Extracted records
*** Begin section ***

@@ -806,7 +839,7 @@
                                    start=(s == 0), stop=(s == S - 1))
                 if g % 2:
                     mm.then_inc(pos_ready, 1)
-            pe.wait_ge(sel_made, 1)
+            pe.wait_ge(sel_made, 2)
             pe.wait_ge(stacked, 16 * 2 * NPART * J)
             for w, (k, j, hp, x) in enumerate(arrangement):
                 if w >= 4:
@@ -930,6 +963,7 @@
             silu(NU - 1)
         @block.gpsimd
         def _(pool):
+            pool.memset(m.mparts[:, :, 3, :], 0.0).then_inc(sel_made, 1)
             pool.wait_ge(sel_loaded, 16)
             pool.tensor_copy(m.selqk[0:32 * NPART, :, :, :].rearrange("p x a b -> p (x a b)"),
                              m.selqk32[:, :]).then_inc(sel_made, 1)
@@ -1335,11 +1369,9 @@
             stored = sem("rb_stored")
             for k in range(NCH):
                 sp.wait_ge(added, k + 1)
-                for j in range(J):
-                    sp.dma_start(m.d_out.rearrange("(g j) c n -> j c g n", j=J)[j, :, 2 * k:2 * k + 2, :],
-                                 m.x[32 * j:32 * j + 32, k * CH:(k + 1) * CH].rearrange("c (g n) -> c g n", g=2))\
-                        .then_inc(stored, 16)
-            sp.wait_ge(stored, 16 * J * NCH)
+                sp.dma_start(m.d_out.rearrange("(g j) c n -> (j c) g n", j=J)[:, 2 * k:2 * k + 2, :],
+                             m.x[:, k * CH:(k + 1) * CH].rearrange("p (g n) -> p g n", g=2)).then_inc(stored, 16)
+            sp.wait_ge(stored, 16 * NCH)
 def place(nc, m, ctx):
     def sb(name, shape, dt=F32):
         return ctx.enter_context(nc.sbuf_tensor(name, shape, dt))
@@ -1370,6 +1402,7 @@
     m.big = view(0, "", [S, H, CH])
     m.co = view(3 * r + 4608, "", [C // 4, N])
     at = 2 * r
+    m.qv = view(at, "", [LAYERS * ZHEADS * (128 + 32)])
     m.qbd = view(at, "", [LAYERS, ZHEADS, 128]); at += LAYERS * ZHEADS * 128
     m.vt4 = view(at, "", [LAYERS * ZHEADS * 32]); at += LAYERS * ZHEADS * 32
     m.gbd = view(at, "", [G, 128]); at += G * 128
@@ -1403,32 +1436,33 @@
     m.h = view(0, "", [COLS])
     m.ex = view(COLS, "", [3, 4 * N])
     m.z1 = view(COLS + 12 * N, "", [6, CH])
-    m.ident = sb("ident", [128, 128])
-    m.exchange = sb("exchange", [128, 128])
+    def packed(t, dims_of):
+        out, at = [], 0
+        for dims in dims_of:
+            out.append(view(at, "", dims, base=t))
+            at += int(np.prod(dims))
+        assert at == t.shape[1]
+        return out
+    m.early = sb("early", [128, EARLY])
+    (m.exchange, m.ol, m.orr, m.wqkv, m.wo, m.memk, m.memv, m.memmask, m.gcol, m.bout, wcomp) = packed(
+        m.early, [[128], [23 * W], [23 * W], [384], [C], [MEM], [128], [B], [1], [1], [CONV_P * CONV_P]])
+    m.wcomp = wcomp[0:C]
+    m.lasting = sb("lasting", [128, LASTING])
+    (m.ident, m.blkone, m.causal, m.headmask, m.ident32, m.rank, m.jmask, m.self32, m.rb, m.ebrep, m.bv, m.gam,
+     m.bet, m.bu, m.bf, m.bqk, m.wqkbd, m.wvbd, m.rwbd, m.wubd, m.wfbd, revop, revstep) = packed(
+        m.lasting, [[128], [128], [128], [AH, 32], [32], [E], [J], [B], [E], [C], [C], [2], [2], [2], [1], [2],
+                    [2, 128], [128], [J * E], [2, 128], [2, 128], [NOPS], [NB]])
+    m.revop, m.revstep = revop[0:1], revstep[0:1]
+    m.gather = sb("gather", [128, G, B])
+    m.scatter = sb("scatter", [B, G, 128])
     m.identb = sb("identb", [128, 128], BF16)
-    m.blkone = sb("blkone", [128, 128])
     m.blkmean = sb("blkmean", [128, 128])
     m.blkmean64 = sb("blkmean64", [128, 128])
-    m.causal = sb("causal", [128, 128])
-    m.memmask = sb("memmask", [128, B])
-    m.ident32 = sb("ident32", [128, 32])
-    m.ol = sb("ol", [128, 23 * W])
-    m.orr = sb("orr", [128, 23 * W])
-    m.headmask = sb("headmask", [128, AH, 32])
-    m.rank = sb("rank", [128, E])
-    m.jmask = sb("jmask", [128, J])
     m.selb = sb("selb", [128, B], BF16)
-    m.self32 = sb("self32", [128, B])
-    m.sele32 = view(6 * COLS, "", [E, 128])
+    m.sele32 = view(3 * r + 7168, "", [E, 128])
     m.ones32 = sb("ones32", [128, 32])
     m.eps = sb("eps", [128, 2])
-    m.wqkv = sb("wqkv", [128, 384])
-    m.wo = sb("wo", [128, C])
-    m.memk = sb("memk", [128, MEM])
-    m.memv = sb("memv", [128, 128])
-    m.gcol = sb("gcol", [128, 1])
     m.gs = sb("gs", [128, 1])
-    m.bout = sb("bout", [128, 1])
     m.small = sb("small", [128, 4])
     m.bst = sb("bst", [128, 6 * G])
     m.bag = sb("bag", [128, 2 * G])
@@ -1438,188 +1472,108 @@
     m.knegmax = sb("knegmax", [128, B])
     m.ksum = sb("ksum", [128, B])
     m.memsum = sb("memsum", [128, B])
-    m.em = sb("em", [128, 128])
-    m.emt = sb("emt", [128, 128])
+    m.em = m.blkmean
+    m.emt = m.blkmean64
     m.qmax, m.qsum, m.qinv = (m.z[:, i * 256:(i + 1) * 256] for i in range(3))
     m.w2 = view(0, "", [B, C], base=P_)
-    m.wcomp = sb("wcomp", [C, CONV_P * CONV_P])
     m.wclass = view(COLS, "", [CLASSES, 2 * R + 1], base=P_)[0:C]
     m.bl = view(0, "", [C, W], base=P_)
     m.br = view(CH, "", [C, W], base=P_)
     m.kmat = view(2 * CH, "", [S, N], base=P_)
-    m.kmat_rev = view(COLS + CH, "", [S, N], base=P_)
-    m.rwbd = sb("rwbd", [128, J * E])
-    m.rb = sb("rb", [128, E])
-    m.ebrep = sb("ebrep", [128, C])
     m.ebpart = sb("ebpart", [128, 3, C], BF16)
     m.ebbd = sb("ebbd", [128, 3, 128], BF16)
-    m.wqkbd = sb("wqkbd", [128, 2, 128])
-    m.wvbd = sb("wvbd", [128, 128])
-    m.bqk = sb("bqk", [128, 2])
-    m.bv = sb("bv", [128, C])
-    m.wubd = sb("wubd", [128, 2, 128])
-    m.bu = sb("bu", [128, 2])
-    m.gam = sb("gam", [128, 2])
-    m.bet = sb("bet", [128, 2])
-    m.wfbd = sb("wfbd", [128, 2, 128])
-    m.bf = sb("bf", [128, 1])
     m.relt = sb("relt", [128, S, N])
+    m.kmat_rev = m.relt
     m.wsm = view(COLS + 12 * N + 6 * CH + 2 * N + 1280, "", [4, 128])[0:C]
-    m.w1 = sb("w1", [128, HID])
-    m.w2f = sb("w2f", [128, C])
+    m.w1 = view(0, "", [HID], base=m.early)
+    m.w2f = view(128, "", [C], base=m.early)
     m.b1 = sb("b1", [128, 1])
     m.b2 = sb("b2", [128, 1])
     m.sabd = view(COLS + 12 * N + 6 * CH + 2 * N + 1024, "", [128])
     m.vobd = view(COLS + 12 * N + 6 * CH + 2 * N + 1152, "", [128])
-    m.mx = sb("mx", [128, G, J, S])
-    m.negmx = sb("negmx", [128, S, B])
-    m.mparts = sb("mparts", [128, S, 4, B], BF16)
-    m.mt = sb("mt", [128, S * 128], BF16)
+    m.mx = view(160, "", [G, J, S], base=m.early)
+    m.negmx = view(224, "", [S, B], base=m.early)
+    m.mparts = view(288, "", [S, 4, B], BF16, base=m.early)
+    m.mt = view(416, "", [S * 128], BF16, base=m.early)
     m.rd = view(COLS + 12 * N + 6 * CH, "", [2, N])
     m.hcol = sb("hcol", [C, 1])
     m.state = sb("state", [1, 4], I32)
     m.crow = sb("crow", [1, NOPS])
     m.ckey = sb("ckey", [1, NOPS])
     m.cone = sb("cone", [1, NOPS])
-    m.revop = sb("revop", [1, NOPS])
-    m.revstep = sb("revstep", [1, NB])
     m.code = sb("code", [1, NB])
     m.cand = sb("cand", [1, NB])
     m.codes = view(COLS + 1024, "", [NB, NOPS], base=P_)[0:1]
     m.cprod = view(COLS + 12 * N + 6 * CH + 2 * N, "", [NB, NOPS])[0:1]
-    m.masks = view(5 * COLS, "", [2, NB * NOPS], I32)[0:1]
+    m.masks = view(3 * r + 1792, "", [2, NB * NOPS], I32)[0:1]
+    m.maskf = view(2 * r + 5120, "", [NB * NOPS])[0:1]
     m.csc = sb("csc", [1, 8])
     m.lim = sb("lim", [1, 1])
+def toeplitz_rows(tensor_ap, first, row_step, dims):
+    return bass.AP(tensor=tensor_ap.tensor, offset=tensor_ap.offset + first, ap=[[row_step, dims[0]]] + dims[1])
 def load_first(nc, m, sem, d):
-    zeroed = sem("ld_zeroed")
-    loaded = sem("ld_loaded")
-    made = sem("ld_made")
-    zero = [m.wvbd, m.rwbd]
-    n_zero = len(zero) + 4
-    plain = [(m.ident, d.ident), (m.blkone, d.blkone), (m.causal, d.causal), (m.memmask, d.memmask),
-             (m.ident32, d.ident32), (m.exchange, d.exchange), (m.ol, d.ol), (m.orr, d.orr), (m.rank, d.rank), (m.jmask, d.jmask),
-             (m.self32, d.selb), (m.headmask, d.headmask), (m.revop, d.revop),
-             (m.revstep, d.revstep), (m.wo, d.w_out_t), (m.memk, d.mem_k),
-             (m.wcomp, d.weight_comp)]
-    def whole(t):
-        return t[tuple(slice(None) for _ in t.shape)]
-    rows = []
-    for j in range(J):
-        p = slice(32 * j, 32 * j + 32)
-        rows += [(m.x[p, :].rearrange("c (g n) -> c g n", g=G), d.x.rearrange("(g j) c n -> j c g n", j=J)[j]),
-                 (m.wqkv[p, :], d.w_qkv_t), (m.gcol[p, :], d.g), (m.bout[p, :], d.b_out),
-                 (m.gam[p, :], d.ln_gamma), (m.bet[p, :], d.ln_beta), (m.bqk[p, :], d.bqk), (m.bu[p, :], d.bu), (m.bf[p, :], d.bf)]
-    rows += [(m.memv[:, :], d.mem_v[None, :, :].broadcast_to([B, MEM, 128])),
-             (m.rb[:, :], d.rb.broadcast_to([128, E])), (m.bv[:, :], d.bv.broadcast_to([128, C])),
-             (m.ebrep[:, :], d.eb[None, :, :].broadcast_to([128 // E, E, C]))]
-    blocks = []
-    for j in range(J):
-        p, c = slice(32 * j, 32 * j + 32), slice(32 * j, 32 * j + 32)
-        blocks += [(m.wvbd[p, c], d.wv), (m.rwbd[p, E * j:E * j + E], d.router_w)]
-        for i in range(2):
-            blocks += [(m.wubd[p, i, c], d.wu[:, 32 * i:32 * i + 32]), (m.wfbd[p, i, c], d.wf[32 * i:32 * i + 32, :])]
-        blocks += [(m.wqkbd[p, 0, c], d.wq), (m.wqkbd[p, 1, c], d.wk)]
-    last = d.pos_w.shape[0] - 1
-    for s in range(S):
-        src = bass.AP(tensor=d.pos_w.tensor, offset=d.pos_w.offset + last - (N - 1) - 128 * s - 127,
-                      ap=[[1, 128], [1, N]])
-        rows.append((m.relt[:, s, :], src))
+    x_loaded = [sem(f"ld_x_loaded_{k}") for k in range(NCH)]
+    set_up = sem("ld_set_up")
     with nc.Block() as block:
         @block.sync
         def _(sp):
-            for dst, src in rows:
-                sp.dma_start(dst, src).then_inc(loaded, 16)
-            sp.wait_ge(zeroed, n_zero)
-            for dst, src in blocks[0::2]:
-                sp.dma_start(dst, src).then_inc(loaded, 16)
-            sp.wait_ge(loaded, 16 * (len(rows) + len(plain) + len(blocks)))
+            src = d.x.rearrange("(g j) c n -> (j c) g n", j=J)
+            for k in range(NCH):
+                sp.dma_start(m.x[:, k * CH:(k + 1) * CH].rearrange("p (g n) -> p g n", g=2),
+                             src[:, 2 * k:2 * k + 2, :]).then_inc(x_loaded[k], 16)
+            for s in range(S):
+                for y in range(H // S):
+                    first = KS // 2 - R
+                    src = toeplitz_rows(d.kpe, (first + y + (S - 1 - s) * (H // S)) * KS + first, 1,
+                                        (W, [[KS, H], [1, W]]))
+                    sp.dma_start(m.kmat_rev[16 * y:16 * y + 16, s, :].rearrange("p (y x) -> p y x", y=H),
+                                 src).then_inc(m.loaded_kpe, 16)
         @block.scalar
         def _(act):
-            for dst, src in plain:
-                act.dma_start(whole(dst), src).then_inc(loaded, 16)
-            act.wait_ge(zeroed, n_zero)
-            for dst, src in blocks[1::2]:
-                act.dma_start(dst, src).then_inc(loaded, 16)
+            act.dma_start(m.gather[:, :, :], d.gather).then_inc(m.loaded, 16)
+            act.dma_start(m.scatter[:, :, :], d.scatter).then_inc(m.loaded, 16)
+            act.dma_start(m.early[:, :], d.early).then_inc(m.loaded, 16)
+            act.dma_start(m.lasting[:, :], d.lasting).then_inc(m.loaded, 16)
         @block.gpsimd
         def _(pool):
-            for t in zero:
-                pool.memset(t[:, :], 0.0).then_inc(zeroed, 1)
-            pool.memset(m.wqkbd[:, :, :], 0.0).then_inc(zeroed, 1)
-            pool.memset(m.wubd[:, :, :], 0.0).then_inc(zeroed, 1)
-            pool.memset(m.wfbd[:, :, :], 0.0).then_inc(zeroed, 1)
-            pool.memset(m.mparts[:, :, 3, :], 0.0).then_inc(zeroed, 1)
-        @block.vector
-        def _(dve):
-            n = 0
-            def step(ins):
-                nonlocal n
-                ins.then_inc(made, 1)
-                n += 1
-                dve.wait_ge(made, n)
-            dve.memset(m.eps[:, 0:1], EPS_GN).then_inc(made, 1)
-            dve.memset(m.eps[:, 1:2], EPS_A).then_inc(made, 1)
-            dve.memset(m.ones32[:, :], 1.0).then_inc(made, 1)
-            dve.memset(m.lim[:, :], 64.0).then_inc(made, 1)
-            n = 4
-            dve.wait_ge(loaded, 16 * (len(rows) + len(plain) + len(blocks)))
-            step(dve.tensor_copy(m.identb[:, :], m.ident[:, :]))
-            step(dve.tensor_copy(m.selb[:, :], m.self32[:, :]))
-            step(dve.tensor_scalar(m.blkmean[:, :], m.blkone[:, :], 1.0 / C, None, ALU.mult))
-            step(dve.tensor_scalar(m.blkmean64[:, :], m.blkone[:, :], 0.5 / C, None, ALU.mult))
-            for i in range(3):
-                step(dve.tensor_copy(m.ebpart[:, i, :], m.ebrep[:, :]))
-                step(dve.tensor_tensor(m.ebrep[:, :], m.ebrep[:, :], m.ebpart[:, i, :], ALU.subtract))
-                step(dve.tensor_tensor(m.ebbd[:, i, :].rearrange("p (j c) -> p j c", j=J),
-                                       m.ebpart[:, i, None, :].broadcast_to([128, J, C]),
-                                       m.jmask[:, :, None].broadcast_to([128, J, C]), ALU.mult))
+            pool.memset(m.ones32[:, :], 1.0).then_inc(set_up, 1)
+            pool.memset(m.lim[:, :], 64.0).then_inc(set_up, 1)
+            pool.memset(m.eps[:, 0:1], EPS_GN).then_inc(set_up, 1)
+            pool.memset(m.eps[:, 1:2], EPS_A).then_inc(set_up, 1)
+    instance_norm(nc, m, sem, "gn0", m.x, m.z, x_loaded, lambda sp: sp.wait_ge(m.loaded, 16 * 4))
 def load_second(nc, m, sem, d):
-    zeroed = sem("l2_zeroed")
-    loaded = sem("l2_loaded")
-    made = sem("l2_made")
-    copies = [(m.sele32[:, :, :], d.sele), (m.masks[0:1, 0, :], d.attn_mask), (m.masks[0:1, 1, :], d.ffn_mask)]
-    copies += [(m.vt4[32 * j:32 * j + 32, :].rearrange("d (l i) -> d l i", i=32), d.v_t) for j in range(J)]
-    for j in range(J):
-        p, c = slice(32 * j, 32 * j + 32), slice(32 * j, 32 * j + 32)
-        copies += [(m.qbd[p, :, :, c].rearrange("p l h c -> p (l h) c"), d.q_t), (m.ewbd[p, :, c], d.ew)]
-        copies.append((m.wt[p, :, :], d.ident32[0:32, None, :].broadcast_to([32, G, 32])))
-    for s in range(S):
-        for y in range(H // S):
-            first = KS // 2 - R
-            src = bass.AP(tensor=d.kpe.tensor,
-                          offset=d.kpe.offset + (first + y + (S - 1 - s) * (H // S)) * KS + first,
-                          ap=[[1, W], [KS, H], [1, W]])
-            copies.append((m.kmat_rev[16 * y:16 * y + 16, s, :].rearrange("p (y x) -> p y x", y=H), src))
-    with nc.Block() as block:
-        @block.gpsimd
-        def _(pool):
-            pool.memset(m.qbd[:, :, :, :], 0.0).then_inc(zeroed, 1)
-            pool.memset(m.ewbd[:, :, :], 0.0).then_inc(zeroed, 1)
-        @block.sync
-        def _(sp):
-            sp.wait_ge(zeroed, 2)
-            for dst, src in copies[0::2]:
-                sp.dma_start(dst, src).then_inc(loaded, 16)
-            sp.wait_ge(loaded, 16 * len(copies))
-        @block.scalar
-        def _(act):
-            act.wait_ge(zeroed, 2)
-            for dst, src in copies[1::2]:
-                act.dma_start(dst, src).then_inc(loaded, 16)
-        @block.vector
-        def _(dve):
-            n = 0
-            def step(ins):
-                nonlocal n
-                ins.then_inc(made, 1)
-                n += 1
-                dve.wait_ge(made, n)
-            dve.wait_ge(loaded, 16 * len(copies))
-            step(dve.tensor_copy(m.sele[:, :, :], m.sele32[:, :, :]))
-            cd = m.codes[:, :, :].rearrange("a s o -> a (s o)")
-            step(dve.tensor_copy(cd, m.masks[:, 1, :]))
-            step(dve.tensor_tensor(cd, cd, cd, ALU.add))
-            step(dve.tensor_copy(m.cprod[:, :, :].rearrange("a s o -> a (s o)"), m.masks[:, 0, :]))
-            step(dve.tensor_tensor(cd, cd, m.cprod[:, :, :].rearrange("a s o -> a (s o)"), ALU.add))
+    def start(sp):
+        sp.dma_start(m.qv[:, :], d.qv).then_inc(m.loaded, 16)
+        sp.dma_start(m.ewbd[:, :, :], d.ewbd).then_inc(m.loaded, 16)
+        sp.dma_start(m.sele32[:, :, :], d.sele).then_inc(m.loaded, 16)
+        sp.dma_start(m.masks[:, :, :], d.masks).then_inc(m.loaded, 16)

*** End section ***

What you will do
Only the lines from the start of the data to the line holding "m.selqk32[:, :]).then_inc(sel_made, 1)" are wanted; return them exactly, both ends included.

Solved problem
@@ -806,7 +839,7 @@
                                    start=(s == 0), stop=(s == S - 1))
                 if g % 2:
                     mm.then_inc(pos_ready, 1)
-            pe.wait_ge(sel_made, 1)
+            pe.wait_ge(sel_made, 2)
             pe.wait_ge(stacked, 16 * 2 * NPART * J)
             for w, (k, j, hp, x) in enumerate(arrangement):
                 if w >= 4:
@@ -930,6 +963,7 @@
             silu(NU - 1)
         @block.gpsimd
         def _(pool):
+            pool.memset(m.mparts[:, :, 3, :], 0.0).then_inc(sel_made, 1)
             pool.wait_ge(sel_loaded, 16)
             pool.tensor_copy(m.selqk[0:32 * NPART, :, :, :].rearrange("p x a b -> p (x a b)"),
                              m.selqk32[:, :]).then_inc(sel_made, 1)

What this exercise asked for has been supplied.